Voici le compte-rendu que le peintre fait à chaud de sa rencontre avec le critique :
Lettre 702 de Claude Monet à Alice Hoschedé
(Kervilahouen), dimanche soir (3 octobre 1886)
(…) Quoique dans un coin vraiment perdu, j’ai fait une rencontre aujourd’hui ; en rentrant ce soir pour dîner, je trouvai ma place habituelle prise par un monsieur et une dame qui dînaient. (…) Ce monsieur, auquel on avait dit que je faisais des tableaux, s’excuse d’avoir pris ma place, me cause et me demande si je connais Raffaëlli ; il me dit être un de ses grands amis. Bref, en entendant mon nom, il se précipite et me donne force poignées de mains et manifeste toute son admiration ; c’est un critique d’art de la Justice qui a fait de très bons articles sur moi, auquel j’avais adressé des remerciements. (…) C’est drôle d’être si loin et de faire des rencontres. (…)
Ainsi est scellée une amitié qui durera jusqu’à leur mort la même année 1926.
La biographie que Geffroy consacre à la fin de sa vie à son ami commence par le récit de cette rencontre fortuite :
(…) Je m’étais installé pour dîner, après une journée de marche, à une petite table placée dans l’encoignure de la salle. J’avais pris, sans le savoir, la place habituelle de l’artiste. Celui-ci entra. Un fort gaillard, vêtu d’un tricot, coiffé d’un béret, la barbe en broussaille, et des yeux brillants, aigus, qui me transpercèrent dès la porte. Je compris que celui-là tenait à sa solitude, mais puisque je devais rester près de lui au moins pendant un mois, et que lui non plus n’était pas près de s’en aller, j’ouvris la conversation, j’allais dire les hostilités.
– Vous êtes peintre, Monsieur ? lui dis-je après l’avoir salué.
– Oui, je suis peintre. (…) Et vous, est-ce que vous êtes peintre aussi ?
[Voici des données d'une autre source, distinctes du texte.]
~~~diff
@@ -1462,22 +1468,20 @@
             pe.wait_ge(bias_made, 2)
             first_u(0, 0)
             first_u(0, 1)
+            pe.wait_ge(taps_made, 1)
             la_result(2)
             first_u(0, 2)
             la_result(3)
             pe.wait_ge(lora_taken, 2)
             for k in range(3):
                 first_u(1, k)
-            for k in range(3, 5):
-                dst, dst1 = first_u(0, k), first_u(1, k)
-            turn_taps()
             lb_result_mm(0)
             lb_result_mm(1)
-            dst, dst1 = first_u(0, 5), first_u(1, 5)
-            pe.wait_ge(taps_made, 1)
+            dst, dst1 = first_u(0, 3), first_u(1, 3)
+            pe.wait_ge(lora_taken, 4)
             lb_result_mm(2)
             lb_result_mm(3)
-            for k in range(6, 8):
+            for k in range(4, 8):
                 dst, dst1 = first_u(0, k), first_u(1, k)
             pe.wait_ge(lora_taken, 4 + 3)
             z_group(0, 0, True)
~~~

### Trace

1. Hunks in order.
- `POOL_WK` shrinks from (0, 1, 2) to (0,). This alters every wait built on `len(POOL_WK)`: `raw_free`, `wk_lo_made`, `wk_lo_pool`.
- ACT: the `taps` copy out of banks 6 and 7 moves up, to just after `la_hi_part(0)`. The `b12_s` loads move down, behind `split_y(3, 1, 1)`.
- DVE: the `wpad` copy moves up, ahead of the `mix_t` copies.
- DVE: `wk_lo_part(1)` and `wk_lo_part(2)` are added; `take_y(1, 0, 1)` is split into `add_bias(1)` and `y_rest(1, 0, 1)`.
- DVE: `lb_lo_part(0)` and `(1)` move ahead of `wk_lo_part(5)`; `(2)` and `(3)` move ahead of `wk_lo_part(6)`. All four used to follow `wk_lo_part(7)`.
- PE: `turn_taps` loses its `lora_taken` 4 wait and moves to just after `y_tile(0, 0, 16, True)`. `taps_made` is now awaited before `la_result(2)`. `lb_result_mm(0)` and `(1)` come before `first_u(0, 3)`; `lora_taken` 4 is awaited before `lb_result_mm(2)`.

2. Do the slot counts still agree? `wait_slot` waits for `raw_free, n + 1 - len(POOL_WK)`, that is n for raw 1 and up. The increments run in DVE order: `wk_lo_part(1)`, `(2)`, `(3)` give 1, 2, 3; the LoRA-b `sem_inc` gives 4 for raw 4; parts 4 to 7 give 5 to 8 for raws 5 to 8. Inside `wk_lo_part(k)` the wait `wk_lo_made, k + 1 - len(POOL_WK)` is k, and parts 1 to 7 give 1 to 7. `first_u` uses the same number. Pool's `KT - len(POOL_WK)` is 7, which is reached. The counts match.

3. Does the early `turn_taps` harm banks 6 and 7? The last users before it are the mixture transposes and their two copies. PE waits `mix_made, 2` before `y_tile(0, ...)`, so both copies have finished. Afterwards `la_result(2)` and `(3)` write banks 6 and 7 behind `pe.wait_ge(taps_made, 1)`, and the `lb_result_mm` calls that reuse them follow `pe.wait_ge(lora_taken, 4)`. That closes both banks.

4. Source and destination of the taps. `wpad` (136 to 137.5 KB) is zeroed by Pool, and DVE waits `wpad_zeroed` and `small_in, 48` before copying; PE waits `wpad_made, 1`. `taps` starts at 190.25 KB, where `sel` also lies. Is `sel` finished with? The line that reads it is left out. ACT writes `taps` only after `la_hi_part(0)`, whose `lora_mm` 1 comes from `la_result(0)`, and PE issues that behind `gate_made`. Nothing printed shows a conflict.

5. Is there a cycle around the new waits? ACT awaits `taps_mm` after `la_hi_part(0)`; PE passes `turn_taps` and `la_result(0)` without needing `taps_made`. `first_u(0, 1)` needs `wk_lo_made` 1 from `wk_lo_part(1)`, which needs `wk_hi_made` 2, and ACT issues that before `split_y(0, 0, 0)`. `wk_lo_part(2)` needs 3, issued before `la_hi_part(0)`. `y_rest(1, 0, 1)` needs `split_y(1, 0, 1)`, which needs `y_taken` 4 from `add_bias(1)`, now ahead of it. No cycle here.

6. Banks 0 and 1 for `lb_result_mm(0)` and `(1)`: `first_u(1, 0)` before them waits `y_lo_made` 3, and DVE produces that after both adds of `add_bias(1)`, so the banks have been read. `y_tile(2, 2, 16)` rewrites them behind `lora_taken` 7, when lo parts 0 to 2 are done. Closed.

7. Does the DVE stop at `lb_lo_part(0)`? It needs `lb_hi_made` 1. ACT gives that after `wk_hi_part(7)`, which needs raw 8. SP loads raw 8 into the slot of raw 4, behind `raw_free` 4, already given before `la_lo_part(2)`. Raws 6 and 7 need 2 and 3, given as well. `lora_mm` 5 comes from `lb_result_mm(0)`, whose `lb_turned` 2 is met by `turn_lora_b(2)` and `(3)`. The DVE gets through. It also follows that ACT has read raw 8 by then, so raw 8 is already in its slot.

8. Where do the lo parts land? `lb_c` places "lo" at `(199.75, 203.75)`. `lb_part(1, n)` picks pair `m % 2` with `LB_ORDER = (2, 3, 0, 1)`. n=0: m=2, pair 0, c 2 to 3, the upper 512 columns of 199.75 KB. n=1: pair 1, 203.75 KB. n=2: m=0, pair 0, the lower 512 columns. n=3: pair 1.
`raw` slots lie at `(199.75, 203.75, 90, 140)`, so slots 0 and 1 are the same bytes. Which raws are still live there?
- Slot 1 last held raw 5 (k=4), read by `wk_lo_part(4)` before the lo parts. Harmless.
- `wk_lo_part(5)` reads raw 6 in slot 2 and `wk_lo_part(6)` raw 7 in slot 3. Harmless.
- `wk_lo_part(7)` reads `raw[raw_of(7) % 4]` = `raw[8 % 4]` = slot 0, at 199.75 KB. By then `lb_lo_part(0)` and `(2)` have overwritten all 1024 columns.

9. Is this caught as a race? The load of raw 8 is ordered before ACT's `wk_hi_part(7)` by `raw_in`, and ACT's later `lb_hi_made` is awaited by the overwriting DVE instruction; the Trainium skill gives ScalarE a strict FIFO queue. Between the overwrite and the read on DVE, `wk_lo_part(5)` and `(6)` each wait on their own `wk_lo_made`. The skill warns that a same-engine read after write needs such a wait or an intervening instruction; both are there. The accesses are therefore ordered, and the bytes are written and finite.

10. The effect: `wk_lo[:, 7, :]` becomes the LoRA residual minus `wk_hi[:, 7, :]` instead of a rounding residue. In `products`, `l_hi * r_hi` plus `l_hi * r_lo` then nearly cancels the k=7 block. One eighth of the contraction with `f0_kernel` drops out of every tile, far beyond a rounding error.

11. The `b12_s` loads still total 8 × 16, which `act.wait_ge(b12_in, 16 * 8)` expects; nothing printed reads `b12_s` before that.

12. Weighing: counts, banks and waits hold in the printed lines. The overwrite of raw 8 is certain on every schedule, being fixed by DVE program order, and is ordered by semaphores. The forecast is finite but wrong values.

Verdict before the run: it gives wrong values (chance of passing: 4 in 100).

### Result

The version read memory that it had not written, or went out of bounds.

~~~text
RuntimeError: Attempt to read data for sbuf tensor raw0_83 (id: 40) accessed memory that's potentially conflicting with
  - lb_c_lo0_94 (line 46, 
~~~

– Non, rassurez-vous… Je ne suis qu’un journaliste, mais j’écris des articles d’art dans un journal que vous ne connaissez sans doute pas.
– Lequel ?
– La Justice.
– Alors, vous vous appelez Gustave Geffroy ?
– C’est mon nom, en effet.
– Vous avez écrit sur moi, je vous ai remercié, mais je vous remercie encore. Je m’appelle Claude Monet.
Claude Monet – Sa vie, son oeuvre de Gustave Geffroy – (Macula)
Geffroy n’a jamais caché son admiration pour le peintre, « ce grand lutteur de l’art », « un maître nouveau ». Monet, en retour, lui voue une amitié sincère qui transparaît dans ses lettres très affectueuses, son désir de le rencontrer chaque fois qu’il se rend à Paris, ses invitations constantes à Giverny.
Le critique et historien de l’art est un compagnon de lutte, c’est aussi un fin connaisseur de l’impressionnisme et Monet aime avoir son avis sur ses toiles quand il revient d’une campagne de peinture. En outre, Geffroy sait manier les mots. Monet admire ce talent chez son ami.
Ma fidèle amitié vous est acquise et inaltérable, le malheur est que nous ne puissions nous voir davantage, écrit Monet à Geffroy le 16 octobre 1920, avant de conclure par un chaleureux : « Je vous embrasse de tout mon cœur ».
Merci pour le récit de cette belle rencontre.
Les deux amis s’en sont allés la même année, souhaitons qu’ils se soient retrouvés là haut et que leur amitié perdure!
J’ai noté le livre de Geffroy
Merci pour ce billet, un plaisir de lecture.